The recoverable gap¶
The F1 drop is not an architectural ceiling — it's a policy artifact. Things we'll test next:
| Lever | What it tries | Expected effect |
|---|---|---|
Route rerank to LPU too |
Keep extract/verify on CPU but give rerank LPU precision | Should recover most of the F1 gap; modest cost increase |
FP16 Ollama (llama3.1:8b-instruct-fp16) |
Remove Q4 quantization from the CPU substrate | Closes ~half the F1 gap, same cost |
qwen2.5:14b on CPU |
Stronger CPU model that's better at structured outputs | Trades latency for F1, same cost |
| Constrained JSON decoding | Force rerank's JSON output to be parseable | Eliminates parse failures eating F1 |
The next iteration will be a four-cell policy sweep that produces a cost / quality curve, not a single point. The pitch becomes: "here's the cost-quality tradeoff; customers pick where to live on the curve."
Reproducing¶
# 1. Install. The bench package is shipped in the wheel as of v0.1.3
# (before that you had to clone the repo).

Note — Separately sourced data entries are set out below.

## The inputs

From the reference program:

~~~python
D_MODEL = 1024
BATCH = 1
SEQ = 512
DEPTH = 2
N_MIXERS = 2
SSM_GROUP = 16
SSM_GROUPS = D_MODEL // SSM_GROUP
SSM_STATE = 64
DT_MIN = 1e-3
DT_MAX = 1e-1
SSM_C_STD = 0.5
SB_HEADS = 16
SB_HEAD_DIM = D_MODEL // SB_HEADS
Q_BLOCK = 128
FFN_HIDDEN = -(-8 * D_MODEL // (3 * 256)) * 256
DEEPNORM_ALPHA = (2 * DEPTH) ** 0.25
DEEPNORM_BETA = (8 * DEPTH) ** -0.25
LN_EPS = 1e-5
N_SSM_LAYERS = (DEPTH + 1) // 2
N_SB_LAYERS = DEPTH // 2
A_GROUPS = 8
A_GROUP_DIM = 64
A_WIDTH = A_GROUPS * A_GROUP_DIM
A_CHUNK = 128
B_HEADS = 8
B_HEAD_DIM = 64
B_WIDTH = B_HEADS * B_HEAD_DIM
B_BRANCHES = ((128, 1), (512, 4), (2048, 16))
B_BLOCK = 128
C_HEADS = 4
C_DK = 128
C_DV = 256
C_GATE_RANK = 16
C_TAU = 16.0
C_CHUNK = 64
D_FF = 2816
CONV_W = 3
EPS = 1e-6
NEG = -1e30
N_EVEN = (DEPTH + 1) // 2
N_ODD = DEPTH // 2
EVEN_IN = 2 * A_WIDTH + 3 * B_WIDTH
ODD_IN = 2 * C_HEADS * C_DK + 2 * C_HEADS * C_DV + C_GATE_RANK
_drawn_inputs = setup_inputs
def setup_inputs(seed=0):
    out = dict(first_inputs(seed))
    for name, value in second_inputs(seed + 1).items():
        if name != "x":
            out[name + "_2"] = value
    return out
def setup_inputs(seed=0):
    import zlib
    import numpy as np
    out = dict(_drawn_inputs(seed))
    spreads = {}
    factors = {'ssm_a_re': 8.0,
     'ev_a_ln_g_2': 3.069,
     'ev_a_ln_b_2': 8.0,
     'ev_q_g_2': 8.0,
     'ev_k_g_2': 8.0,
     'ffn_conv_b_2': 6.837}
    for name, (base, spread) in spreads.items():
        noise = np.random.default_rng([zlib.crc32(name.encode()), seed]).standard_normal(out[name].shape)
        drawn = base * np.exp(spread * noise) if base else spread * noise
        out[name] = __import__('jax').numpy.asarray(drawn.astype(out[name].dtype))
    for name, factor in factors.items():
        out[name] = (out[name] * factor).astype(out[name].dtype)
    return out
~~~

pip install "sploink[bench]"
# 2. Install Ollama from https://ollama.com/download, then pull the local model:
ollama pull llama3.1:8b
# 3. Set GROQ_API_KEY for the cloud calls (free tier at https://console.groq.com/keys).
export GROQ_API_KEY="gsk_..."
# 4. Run each strategy at n=30
python -m bench.run --n 30 --graphs parallel_dag --strategy cpu_only --out bench/results/v2_cpu.csv
python -m bench.run --n 30 --graphs parallel_dag --strategy lpu_only --out bench/results/v2_lpu.csv
python -m bench.run --n 30 --graphs parallel_dag --strategy hw_routed --out bench/results/v2_hw.csv
# 5. Intersection-F1 comparison (apples to apples across runs)

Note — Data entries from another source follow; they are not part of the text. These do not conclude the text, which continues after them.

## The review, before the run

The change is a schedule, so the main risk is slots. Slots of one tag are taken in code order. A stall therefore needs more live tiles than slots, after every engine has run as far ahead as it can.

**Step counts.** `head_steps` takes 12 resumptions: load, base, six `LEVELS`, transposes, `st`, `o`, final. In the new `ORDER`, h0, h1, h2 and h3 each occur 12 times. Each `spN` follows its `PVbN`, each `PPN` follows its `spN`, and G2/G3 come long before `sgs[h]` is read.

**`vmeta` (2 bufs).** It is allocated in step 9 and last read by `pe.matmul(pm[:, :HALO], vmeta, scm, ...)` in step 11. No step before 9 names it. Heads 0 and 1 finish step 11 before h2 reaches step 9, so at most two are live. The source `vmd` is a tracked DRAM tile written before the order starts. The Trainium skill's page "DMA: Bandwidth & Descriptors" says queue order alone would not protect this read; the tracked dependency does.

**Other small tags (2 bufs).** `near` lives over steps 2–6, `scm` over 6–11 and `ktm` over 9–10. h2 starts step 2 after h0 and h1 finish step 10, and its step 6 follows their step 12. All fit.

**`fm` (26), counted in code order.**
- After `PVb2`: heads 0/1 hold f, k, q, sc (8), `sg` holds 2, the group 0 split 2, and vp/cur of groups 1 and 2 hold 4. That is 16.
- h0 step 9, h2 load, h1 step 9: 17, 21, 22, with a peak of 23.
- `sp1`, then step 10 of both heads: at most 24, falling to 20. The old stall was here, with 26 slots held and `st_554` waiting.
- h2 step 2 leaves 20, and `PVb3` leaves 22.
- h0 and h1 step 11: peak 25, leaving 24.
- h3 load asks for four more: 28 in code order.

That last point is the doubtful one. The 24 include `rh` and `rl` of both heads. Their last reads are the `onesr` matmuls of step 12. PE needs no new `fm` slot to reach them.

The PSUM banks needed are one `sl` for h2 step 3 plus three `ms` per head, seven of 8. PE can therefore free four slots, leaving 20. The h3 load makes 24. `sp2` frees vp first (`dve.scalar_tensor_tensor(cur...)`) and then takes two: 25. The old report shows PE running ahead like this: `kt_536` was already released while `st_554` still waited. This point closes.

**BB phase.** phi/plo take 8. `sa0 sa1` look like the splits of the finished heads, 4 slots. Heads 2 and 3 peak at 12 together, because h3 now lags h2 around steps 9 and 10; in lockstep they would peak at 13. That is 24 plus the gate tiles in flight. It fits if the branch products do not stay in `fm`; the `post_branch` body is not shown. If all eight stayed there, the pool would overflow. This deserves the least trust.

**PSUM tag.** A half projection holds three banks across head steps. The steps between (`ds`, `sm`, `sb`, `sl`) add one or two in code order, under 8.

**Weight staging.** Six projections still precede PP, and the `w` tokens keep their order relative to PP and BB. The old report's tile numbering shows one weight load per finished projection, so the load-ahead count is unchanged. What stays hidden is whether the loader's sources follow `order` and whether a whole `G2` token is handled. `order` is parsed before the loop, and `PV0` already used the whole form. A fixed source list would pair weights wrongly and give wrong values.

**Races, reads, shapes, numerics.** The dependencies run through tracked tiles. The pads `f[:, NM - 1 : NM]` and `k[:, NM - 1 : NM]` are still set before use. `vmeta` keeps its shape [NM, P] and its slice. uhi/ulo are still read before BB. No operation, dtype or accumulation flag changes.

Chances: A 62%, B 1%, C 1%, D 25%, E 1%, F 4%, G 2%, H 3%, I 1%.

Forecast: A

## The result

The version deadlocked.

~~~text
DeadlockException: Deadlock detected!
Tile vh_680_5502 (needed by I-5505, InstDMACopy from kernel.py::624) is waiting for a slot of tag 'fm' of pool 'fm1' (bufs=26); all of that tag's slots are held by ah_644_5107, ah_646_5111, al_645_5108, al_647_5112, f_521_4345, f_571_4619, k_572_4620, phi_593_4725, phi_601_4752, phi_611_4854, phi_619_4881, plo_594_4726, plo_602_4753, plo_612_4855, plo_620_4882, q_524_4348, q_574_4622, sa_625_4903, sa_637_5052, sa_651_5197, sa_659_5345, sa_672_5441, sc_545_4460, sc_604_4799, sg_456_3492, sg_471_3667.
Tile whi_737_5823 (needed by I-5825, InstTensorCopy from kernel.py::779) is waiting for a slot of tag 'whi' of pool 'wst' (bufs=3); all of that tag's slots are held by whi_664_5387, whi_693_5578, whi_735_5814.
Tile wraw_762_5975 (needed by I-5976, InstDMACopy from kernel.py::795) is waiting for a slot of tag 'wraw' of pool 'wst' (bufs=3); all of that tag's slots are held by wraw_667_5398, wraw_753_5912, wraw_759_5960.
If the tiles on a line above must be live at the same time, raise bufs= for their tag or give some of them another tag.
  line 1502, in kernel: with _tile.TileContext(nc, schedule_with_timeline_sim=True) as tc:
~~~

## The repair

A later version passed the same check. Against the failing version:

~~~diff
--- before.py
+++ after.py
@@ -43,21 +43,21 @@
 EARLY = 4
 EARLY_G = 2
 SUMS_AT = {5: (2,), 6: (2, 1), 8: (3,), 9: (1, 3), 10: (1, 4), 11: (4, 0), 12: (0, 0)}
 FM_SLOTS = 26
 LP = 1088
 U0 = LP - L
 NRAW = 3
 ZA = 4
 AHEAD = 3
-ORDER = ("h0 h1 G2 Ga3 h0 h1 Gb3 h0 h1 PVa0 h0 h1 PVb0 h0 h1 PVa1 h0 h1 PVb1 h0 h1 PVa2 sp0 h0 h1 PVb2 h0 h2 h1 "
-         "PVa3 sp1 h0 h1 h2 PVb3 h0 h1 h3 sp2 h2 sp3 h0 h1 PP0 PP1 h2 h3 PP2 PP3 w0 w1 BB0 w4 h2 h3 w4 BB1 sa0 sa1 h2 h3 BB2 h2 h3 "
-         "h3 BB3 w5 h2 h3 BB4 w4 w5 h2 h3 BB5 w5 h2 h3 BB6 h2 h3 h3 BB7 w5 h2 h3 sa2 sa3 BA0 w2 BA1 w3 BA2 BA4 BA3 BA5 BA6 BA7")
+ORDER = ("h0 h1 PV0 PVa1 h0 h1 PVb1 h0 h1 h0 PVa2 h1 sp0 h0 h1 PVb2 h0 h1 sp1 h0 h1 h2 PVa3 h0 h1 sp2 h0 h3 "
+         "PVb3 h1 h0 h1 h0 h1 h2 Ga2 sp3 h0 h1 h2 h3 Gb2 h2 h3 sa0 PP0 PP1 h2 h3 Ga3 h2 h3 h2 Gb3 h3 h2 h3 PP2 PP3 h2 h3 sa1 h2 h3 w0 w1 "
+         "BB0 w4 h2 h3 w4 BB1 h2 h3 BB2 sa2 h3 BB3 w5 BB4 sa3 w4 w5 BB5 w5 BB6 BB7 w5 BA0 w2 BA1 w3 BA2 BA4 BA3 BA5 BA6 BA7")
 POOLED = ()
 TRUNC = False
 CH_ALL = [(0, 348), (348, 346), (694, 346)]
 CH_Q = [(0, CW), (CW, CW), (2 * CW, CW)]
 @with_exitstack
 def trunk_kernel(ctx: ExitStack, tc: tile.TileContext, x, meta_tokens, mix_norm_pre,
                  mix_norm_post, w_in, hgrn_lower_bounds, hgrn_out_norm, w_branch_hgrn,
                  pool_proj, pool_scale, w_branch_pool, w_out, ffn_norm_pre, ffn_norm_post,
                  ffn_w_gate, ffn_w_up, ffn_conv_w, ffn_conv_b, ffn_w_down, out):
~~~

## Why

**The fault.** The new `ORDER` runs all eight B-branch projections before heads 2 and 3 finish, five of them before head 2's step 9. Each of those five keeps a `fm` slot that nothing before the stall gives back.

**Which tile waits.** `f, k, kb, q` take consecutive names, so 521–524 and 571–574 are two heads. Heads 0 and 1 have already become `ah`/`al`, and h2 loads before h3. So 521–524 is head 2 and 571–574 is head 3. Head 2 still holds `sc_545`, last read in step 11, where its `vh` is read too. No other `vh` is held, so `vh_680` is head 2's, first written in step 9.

python -m bench.compare bench/results/v2_*.csv
# 6. Local dashboard with the savings hero + bar charts
python -m sploink.dashboard
Approximate run cost: ~$0.005 in Groq API spend at n=30 (the lpu_only run). The other two strategies are free.
If python -m bench.run says "No module named 'bench'": you have a pre-v0.1.3 install. Upgrade with pip install --upgrade "sploink[bench]".
Caveats¶
hw_routed's latency advantage is partly an artifact of Groq's free-tier rate-limiting onlpu_only. A paid Groq tier would invert this —lpu_onlywould be ~5× faster thanhw_routed. Latency comparisons here should be read for cost-context, not as absolute "sploink is faster."- HotpotQA distractor is a stand-in for enterprise multi-hop QA workloads (Glean / Hebbia / Harvey-style). Real workloads will have different prompts, different paragraph distributions, and possibly different optimal routing policies.

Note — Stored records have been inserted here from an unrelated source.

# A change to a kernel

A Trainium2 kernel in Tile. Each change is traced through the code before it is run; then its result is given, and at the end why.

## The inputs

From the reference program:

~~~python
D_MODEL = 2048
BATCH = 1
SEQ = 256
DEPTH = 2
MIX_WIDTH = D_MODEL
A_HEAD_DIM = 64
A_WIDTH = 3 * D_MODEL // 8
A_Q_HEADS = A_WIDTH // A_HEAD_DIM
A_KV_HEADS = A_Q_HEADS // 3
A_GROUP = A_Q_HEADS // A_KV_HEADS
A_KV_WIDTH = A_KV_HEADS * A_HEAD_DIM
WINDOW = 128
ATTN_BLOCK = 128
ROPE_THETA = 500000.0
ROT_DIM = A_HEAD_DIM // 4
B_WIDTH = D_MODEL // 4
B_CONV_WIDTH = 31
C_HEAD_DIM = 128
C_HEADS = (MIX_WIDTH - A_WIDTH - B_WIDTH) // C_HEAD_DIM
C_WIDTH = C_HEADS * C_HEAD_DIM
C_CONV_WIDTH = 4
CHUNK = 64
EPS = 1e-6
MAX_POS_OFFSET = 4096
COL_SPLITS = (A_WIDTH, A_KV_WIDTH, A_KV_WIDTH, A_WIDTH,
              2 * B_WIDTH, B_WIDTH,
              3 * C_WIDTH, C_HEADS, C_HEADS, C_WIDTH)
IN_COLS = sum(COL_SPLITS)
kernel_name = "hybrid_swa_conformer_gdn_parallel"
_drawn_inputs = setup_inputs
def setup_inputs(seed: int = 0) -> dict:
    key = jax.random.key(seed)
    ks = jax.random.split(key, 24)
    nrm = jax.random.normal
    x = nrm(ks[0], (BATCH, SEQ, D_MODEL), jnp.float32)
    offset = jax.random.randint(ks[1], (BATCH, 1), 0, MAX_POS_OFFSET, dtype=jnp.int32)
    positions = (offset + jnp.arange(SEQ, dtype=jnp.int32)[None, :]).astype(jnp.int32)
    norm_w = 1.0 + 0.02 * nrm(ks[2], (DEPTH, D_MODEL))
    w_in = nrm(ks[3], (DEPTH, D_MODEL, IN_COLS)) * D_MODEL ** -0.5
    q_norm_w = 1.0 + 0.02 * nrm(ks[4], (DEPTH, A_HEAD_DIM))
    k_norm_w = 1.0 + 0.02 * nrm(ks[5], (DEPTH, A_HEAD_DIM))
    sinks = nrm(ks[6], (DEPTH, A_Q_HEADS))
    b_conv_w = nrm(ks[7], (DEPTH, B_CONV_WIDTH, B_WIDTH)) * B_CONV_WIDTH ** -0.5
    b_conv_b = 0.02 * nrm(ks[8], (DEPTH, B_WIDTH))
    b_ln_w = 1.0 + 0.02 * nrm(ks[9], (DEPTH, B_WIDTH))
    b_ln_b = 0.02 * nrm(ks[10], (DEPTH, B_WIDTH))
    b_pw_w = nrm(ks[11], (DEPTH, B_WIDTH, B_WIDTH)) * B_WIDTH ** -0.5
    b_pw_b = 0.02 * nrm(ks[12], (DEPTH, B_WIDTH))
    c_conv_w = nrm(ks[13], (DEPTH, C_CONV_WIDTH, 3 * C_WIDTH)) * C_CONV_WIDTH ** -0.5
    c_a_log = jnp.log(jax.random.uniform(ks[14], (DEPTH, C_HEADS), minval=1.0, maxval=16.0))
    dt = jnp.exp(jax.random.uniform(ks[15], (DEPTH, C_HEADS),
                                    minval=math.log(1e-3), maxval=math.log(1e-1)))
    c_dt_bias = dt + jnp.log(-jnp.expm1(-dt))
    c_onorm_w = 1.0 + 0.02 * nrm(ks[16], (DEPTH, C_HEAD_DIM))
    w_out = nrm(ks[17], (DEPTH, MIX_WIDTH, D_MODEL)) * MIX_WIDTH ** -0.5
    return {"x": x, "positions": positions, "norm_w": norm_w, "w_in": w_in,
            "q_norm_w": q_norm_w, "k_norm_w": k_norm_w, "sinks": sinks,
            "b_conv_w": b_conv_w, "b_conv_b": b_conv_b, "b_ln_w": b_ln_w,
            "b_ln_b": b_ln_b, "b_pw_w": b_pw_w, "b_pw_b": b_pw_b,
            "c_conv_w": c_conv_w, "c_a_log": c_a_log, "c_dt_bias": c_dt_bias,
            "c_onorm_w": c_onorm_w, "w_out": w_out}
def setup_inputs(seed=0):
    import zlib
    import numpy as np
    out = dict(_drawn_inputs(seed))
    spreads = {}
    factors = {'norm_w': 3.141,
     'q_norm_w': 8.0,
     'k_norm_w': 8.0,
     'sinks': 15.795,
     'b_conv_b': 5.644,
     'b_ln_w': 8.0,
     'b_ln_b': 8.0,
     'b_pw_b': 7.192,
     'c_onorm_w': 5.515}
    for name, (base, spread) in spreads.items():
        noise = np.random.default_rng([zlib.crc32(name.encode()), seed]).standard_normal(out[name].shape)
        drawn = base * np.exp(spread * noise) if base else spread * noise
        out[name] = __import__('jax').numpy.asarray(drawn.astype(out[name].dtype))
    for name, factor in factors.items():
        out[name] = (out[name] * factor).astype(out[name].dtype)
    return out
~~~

- All numbers are from a single n=30 run with seed-stable example ordering. Tight error bars need n≥100 and ideally cross-seed averaging.
- The
decomposedgraph variant exists in the codebase but isn't part of this experiment — that's the topology axis, not the substrate axis.
What we still want to know¶
- Does FP16 Ollama recover the F1 gap?
- Which step routing decision matters most? (We suspect
rerank.) - Does the cost/quality curve have a "sweet spot" where 90%+ savings come with <5 F1 drop?
- Does this generalize beyond HotpotQA? (TriviaQA, MS MARCO, custom enterprise workloads as design partners come on.)